Yes, you read that right: a 'Wimbledon-type programme'. We've some evidence of that, but it's still baffling why the 'Olympic family' seats are not being redistributed on a similar use-it-or-lose-it basis.

But there remain wider questions about Coe and Locog's promises to make this an 'affordable' games for Brits who wanted tickets.

In the same session of the DCMS hearing above, Coe pledged:

"There will be roughly 9.5 to 10 million tickets at the time of the Games; that is about 8 million for the Olympic Games and 1 point something for the Paralympics. Just as a small teaser of our thinking, we want roughly half that number to be out in the marketplace at about £20 or perhaps even marginally less. We are very aware that this needs to be a Games, as Keith so rightly said, that meets all our revenue and funding requirements but that is accessible."

So, that's 'half' of the tickets priced at £20 or less. The Lib Dems have repeatedly questioned if this is a true figure. But Coe and Deighton repeated the promise at an ill-tempered exchange with the London Assembly in March this year. Deighton said:

"What I can absolutely confirm, there is no question about this, is that we will deliver 2.5 million tickets at £20 or under." (page 12)

"We told you before we have one million non-football tickets and 1.5 million football tickets at £20 and under. We have told you that already. That is what we will deliver." (page 13).

But how can the pledge now be met, given that seating capacity at football matches8 has recently been reduced by half a million?
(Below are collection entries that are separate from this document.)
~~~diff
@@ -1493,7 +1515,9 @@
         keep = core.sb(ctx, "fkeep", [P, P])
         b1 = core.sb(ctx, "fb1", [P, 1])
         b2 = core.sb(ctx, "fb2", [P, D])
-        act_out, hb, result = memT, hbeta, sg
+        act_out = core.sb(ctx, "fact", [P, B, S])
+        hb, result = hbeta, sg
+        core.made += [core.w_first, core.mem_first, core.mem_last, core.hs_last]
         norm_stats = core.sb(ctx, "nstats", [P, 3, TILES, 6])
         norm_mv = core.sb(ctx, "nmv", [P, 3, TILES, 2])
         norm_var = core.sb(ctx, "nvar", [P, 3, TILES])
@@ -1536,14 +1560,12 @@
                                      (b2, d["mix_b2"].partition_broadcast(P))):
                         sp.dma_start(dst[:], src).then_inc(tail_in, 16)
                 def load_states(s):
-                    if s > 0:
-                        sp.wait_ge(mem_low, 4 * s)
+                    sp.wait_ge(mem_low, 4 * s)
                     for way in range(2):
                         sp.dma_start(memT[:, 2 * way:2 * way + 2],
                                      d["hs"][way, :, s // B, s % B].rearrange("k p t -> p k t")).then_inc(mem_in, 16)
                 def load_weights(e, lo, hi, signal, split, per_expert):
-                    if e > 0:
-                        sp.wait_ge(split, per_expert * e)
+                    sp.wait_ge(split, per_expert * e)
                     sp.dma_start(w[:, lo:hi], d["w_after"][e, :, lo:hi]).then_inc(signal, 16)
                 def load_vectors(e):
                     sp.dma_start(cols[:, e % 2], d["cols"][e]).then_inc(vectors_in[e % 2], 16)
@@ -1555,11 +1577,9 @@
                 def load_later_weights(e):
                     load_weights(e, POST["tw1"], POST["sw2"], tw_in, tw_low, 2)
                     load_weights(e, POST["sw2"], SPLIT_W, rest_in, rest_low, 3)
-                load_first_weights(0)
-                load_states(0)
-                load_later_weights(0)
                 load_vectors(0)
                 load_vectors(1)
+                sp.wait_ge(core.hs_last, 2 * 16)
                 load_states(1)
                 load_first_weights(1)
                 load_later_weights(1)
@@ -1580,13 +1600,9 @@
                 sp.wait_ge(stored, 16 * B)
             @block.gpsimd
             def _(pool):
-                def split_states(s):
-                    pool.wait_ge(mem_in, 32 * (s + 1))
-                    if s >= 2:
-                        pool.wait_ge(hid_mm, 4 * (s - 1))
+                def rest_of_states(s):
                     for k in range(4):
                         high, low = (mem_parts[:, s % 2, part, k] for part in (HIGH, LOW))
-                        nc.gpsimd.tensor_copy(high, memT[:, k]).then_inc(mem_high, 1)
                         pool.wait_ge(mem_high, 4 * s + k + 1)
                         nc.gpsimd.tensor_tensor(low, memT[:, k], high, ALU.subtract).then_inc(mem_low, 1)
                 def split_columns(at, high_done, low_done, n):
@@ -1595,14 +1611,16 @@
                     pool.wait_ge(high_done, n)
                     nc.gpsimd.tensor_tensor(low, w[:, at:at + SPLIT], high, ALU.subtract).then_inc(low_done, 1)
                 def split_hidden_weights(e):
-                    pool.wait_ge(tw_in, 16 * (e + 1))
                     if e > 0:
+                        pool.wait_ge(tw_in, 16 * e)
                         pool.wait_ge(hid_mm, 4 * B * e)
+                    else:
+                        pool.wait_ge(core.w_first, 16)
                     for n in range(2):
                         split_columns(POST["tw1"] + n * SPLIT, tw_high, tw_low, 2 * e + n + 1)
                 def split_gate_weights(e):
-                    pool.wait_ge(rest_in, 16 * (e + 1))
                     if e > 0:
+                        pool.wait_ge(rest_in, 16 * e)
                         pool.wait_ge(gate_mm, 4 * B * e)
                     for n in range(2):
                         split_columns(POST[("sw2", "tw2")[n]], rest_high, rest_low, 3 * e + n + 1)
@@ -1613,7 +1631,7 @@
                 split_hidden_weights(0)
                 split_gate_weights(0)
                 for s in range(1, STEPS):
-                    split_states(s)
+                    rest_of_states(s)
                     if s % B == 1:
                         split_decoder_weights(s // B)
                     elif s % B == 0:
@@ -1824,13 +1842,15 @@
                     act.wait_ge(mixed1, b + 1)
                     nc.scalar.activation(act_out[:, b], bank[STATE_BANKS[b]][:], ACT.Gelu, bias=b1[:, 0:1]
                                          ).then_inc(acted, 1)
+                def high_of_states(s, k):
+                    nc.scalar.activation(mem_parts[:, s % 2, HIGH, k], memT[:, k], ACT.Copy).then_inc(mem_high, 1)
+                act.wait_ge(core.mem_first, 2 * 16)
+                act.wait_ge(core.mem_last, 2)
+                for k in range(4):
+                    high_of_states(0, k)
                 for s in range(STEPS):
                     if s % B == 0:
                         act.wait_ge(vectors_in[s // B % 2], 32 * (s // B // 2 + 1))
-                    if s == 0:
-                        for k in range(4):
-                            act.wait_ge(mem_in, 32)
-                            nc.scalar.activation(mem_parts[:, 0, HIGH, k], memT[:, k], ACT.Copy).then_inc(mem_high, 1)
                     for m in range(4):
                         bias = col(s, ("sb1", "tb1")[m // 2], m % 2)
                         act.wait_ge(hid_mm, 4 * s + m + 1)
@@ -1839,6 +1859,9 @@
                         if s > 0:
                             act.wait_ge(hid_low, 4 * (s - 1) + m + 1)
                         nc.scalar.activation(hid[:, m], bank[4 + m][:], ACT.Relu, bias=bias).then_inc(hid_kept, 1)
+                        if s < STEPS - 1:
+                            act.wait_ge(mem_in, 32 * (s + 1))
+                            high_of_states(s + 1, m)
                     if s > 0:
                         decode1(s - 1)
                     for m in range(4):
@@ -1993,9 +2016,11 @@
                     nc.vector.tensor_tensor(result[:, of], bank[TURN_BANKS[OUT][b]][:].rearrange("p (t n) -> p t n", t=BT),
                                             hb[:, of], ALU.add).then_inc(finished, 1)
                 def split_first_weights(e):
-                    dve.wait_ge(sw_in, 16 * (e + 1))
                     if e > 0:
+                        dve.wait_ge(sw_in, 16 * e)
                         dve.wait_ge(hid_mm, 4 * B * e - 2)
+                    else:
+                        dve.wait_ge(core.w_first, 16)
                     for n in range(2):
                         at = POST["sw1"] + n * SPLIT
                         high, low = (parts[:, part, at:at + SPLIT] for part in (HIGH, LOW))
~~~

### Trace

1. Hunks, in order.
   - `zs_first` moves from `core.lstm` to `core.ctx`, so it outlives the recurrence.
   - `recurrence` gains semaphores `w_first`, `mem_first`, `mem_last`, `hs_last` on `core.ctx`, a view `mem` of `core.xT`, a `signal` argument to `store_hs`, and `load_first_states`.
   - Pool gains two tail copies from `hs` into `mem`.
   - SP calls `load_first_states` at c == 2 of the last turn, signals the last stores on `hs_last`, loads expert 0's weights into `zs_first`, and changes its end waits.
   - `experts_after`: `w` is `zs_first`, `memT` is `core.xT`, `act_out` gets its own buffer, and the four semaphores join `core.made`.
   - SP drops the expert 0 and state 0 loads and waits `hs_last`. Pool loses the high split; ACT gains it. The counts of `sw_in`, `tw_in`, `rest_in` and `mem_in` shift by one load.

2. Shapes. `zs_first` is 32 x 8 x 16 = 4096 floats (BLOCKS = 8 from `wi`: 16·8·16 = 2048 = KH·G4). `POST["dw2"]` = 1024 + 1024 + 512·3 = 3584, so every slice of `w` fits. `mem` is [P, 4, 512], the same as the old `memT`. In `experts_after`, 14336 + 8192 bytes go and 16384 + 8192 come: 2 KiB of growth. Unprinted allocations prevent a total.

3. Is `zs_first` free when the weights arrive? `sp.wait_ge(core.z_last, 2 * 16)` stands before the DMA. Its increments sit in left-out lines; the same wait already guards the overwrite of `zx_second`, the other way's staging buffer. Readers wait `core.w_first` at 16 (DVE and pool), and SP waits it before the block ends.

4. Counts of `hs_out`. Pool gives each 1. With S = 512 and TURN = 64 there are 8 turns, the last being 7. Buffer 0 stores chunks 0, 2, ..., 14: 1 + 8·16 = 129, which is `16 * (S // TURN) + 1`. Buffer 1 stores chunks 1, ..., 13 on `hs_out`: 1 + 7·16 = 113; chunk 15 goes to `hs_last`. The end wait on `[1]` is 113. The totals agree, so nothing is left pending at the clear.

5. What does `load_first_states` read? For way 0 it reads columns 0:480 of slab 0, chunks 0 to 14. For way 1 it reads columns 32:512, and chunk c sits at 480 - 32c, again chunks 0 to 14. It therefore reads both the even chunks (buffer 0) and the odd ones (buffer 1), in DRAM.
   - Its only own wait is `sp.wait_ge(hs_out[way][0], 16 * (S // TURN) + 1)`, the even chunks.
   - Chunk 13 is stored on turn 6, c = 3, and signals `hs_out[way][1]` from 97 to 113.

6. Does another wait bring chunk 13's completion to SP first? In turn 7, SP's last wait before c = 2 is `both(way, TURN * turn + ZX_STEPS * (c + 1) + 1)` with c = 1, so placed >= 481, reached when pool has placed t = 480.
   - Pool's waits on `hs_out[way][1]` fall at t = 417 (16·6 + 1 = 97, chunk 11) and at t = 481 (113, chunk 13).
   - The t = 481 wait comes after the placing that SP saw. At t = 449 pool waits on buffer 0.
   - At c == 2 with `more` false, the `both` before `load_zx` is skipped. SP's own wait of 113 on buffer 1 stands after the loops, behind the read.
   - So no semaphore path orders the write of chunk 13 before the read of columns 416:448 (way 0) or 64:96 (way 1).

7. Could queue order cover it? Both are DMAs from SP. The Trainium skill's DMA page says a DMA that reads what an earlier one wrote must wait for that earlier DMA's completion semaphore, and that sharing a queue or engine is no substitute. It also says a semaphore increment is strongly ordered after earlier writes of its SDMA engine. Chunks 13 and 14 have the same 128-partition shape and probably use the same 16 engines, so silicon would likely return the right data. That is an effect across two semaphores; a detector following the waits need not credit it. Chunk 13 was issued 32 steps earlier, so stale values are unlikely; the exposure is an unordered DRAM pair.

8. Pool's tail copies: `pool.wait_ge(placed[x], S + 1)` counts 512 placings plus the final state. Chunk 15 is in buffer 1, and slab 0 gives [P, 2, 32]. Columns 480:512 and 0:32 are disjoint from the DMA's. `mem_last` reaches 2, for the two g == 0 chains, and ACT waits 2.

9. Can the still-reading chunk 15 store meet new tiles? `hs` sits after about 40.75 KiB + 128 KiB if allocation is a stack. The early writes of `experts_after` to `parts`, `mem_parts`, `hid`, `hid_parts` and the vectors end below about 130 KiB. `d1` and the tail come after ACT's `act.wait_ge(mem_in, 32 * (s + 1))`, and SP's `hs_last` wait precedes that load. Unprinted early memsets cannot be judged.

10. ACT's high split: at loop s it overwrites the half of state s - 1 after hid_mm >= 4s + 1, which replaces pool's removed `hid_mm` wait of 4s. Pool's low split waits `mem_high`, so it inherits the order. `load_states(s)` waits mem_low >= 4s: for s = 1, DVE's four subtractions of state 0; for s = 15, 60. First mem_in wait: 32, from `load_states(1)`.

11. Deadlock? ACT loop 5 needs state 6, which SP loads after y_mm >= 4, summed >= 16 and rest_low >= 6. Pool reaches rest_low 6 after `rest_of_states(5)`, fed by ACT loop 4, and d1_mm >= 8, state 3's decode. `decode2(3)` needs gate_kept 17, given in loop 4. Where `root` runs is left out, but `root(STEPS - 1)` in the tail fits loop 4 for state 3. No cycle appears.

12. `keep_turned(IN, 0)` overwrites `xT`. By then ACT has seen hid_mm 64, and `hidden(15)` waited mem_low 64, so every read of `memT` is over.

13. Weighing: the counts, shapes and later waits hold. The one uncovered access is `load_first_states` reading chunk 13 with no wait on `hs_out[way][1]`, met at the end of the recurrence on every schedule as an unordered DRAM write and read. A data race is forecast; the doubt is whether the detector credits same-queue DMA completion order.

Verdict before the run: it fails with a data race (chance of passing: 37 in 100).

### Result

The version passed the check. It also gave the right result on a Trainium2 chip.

And guess what? We won't know whether Locog has actually met its promises until after the Games....Very TwentyTwelve

 

*FOOTNOTE: I hereby declare an interest: I was an Ovett man too. Not that that affects my reporting in any way...

 

UPDATE: Apparently, Locog have been aware for some time of the danger of not selling enough football tickets. Gareth Thomas, whose Harrow West constituency is near Wembley, texts me to say:

"On Weds Aug 1st, at Wembley Stadium, kicking off at 5pm is Korea v Gabon. In theory, only £60 tickets are available. In reality, it is difficult to believe the whole stadium is going to be anywhere near full.  Why can't school children from Harrow be allowed to fill the empty seats?"